Error `Type 'number' is not assignable to type 'T'.`

Hello!

I think I fell on this same issue. Here’s my example:

function test1<T, K1 extends keyof T | ((a: T) => R), R>(t: T, a: K1) {
  // Compiling Error. It Can't understand a is callable in the first, and a key of T in the second
  return typeof a === 'function' ? a(t) : t[a];
}
function test2<T, R>(t: T, a: keyof T | ((a: T) => R)) {
  // Works as intended
  return typeof a === 'function' ? a(t) : t[a];
}

Playground Link

Still related to this issue, I have an extended example of the above one where I also had a compiler error:

function test1<T, K1 extends keyof T | ((a: T) => R), R>(t: T, a: K1) {
    return typeof a === 'function' ? a(t) : t[a];
}
function test2<T, R>(t: T, a: keyof T | ((a: T) => R)) {
  return typeof a === 'function' ? a(t) : t[a];
}

function max<T, R>(mapper: (a: T) => R) {
  return (a: T[]) => {
    let last: R | undefined;
    a.forEach((x) => {
      const mapped = mapper(x);
      if (last === undefined || last < mapped) {
        last = mapped;
      }
    });
    return last;
  };
}

test1([1, 2, 3], max((x) => x * 2)); // Compiling Error. x is resolved to unknown
test2([1, 2, 3], max((x) => x * 2)); //Work as intended

Playground Link

None of this is a production problem, though. I’m actually studying and playing around with typing and trying to provide the most intelligent inferences I can. I tried to add a feature to this package where some arguments could be a keyof something or a function mapper. This is where I fell in this limitation.

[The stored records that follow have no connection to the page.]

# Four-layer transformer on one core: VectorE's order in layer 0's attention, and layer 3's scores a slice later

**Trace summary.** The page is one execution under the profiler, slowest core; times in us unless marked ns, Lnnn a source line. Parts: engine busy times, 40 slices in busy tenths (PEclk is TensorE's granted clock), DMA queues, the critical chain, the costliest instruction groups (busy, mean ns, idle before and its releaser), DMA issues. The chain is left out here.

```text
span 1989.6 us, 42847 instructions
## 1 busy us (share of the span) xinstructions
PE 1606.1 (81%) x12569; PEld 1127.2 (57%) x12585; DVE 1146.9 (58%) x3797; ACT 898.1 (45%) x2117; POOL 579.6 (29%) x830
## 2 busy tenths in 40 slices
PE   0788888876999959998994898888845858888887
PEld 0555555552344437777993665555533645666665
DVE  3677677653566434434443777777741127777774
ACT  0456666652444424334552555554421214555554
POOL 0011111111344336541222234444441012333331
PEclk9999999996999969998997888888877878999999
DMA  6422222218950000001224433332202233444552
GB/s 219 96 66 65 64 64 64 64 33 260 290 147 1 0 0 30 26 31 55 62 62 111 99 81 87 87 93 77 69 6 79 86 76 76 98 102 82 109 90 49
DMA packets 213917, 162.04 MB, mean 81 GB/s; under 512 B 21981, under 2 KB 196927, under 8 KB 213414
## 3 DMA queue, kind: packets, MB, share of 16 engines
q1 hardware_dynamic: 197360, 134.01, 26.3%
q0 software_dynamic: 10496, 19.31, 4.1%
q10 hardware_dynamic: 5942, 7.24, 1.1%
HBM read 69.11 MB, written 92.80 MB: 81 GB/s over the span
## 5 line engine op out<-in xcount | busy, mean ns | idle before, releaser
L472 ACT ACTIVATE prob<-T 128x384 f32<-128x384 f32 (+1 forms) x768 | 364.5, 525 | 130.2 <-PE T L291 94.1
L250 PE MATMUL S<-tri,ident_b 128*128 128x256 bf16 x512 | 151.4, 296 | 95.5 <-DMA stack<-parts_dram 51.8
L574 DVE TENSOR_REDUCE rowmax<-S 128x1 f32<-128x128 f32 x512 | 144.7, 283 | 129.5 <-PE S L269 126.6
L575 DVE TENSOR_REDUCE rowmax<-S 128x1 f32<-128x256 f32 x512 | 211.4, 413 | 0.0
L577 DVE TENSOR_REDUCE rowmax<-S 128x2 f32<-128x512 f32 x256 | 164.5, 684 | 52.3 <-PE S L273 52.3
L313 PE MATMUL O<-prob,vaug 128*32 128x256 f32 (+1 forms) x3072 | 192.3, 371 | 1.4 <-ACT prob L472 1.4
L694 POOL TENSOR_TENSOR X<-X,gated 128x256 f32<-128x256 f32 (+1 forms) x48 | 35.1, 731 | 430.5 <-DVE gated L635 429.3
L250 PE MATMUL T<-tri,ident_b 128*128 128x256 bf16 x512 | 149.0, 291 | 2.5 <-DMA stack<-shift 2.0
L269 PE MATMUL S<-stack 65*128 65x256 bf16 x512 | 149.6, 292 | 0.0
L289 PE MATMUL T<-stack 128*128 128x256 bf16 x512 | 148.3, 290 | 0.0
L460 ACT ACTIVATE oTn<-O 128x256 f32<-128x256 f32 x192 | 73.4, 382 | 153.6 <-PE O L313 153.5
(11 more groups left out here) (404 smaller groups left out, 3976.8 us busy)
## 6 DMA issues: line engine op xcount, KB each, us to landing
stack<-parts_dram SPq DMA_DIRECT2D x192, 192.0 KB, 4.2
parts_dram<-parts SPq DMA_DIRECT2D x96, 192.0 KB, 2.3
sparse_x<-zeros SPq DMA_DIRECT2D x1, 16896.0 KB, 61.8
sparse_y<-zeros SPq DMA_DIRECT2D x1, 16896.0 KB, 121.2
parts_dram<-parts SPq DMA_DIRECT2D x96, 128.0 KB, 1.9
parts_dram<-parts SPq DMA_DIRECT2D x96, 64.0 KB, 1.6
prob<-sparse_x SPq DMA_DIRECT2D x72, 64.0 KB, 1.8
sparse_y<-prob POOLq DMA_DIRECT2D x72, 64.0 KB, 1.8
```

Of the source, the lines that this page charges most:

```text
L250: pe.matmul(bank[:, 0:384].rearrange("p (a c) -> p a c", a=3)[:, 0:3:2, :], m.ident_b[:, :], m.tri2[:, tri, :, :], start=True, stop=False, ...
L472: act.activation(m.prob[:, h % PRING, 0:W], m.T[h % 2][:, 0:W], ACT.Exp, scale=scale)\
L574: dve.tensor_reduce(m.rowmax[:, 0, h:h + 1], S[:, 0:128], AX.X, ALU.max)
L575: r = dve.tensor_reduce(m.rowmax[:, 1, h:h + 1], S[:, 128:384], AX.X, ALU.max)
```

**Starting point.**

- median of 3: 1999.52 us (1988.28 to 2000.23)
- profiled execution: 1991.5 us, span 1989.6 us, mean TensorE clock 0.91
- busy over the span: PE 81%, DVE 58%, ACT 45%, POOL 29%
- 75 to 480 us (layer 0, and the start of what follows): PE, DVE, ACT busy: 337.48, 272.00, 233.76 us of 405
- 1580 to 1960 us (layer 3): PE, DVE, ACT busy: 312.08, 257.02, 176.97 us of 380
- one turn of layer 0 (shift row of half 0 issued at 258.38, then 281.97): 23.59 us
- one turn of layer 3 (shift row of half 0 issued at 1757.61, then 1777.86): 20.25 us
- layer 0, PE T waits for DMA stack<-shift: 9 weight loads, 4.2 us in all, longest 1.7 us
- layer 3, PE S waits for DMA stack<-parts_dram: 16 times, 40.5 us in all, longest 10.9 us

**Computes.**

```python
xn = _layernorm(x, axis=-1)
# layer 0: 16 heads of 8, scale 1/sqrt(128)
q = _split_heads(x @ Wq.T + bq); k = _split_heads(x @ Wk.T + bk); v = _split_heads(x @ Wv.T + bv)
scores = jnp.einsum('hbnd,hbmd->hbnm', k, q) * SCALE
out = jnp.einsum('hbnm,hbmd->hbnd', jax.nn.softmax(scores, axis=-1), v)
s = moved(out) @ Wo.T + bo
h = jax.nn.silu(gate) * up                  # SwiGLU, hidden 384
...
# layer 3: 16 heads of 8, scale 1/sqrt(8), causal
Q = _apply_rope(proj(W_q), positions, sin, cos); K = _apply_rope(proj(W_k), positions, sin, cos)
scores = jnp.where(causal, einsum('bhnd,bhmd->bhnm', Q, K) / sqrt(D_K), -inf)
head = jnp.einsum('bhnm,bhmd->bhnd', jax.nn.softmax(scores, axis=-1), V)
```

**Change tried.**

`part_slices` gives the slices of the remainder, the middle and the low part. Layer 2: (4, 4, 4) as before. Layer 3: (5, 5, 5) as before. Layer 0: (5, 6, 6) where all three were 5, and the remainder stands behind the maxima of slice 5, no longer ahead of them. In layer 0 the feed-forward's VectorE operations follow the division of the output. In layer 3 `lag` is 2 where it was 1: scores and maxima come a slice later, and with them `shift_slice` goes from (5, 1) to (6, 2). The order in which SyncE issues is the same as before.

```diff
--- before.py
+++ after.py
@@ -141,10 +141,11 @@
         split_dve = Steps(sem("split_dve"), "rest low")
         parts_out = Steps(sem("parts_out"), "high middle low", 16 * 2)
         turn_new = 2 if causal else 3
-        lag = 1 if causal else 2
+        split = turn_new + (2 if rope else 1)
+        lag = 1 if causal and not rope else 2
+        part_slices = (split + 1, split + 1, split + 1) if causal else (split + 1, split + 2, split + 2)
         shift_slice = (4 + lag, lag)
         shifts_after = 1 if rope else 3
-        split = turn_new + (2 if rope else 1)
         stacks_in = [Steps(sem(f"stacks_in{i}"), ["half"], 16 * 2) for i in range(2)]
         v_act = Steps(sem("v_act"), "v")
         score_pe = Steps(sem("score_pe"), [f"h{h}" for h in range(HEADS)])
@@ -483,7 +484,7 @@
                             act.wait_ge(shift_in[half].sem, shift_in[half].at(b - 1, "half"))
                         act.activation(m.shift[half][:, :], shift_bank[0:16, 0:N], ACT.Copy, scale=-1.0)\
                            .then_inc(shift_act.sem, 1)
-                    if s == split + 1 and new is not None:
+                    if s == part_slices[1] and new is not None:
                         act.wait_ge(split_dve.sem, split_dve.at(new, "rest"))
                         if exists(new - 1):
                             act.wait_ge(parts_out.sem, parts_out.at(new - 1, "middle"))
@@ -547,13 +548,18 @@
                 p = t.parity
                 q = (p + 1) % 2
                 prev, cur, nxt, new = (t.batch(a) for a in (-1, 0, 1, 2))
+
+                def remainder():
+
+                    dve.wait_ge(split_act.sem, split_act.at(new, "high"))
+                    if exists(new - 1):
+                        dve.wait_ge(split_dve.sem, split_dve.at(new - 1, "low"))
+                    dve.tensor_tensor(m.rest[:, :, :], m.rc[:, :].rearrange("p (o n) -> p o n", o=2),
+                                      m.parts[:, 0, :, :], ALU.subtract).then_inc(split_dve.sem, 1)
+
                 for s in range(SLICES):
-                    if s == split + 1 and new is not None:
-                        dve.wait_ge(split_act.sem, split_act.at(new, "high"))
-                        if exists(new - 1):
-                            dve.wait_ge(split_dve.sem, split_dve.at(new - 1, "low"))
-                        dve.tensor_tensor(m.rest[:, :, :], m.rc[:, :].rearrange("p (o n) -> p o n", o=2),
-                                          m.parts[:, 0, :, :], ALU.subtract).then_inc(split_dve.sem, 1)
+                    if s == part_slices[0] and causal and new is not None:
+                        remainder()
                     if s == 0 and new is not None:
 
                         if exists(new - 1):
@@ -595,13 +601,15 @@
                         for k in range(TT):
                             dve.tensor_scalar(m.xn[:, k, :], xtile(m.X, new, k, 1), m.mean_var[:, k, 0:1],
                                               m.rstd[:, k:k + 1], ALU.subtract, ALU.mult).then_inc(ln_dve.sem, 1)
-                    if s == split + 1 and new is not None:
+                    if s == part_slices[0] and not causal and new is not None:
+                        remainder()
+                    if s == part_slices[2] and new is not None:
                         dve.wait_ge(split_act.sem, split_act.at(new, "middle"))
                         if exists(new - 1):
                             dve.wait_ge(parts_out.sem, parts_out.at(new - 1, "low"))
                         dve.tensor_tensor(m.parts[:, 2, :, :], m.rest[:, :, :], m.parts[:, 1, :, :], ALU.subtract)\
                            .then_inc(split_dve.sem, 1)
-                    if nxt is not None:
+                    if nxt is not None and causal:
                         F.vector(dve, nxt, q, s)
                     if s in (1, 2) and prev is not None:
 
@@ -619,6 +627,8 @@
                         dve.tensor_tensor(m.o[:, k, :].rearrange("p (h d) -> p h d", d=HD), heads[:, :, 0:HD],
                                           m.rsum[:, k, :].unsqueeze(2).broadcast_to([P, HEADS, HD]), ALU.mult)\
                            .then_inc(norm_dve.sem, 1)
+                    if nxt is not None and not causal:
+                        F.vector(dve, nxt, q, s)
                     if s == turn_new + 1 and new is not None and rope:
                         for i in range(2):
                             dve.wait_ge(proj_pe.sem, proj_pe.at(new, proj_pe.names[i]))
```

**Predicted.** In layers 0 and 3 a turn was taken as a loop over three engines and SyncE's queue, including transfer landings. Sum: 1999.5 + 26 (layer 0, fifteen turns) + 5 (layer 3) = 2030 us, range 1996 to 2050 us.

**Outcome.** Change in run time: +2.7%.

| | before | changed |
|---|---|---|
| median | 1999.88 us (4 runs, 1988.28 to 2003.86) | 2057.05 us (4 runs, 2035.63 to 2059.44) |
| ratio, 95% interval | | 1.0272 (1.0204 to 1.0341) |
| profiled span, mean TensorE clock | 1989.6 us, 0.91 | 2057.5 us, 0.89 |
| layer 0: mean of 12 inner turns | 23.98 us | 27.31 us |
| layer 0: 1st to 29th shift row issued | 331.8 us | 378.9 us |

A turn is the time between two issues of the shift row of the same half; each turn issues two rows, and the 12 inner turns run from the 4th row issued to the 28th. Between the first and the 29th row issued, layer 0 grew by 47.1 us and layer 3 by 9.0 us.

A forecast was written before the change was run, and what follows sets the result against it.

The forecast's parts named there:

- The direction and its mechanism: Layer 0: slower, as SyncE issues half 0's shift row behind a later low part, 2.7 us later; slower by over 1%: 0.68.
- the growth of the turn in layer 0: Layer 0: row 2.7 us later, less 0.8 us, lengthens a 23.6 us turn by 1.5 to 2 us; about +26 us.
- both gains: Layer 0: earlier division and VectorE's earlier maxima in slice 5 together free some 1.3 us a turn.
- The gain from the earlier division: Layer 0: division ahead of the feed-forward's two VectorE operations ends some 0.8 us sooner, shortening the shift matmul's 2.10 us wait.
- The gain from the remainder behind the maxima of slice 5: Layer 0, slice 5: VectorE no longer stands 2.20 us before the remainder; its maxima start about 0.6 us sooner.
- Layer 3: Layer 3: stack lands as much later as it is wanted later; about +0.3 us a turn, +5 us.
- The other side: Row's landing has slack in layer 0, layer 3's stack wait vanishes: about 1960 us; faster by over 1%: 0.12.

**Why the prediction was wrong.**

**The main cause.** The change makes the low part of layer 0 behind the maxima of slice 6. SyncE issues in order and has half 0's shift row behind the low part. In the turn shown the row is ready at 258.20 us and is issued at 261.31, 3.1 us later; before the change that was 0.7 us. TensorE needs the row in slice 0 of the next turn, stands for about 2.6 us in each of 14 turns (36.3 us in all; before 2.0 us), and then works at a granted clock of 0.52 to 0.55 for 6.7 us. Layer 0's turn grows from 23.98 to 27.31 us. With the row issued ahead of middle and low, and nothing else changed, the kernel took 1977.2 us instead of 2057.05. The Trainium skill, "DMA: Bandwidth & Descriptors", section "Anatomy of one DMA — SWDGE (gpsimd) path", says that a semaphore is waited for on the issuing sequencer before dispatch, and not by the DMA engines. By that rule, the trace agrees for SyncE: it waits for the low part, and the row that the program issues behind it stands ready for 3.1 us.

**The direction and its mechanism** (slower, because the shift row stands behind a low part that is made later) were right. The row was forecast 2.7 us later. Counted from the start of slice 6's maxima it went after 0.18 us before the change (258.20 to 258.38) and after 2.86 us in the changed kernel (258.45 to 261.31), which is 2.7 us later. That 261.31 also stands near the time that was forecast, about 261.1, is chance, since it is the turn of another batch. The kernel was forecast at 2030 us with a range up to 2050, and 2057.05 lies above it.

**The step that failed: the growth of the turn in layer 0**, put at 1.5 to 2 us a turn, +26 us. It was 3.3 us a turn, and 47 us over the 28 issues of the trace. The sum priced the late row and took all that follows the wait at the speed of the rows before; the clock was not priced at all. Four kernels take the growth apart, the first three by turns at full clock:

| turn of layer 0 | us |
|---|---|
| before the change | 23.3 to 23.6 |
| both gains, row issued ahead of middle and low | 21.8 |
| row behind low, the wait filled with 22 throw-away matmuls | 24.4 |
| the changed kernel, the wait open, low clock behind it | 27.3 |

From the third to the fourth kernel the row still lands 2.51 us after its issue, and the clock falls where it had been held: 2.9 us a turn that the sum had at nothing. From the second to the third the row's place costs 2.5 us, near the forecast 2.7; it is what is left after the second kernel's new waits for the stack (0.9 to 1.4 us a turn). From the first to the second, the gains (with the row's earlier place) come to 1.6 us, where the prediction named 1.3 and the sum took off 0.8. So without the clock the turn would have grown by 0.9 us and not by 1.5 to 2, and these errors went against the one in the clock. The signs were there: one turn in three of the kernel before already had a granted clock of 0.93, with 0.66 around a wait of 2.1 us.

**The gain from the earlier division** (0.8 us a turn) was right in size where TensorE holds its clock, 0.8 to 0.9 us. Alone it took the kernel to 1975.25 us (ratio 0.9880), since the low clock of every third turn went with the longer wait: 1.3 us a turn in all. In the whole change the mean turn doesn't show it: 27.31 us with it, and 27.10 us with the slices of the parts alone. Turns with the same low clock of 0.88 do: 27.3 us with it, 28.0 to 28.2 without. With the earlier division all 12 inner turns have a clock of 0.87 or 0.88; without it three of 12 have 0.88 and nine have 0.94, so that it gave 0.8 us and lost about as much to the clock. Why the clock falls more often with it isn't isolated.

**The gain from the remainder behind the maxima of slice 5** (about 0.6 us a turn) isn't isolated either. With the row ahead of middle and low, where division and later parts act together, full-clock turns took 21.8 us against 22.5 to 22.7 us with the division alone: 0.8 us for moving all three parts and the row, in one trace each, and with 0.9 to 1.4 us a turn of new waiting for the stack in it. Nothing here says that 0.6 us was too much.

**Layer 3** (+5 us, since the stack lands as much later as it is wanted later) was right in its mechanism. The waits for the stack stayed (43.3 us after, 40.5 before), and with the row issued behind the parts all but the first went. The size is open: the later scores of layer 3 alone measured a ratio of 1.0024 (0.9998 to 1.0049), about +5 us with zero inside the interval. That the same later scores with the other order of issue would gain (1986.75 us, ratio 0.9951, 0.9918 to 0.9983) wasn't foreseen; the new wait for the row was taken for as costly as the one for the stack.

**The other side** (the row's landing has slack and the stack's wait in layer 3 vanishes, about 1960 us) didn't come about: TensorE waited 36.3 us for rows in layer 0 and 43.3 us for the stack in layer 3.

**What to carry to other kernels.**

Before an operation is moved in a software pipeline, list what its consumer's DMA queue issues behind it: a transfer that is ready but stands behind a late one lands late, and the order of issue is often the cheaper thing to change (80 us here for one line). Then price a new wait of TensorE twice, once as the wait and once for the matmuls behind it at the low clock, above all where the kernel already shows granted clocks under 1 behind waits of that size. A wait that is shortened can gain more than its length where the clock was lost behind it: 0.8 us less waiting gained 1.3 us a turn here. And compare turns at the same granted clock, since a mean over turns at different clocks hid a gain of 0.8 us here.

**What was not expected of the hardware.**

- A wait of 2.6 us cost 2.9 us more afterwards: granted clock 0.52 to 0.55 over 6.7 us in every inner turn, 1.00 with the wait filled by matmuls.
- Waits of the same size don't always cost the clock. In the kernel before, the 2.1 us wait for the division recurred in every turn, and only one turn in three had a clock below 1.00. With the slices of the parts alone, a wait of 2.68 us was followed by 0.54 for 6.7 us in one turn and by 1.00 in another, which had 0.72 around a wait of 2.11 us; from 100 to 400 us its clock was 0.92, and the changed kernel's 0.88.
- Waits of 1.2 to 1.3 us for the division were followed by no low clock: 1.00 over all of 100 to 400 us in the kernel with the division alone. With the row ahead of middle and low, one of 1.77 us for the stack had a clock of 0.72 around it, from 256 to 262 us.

Just a minimal example that raises the error. I really think that it should be solve. On my case, it has a huge impact and force me to introduce a lot of assertions and type casting within my code, leading to a huge part of code not being checked correctly by the typing system…

type A = {
    testable: true
    doTest: () => void
}
type B = {
    testable: false
};

type Union = A | B

function notWorking<T extends Union,>(object: T) {
    if (!object.testable) return
    object.doTest() // Property 'doTest' does not exist on type 'T'. Did you mean 'testable'?
}

Please, note that the following function would work:

function working(object: Union) {
    if (!object.testable) return
    object.doTest()
}

A Playground would make things easier to work with.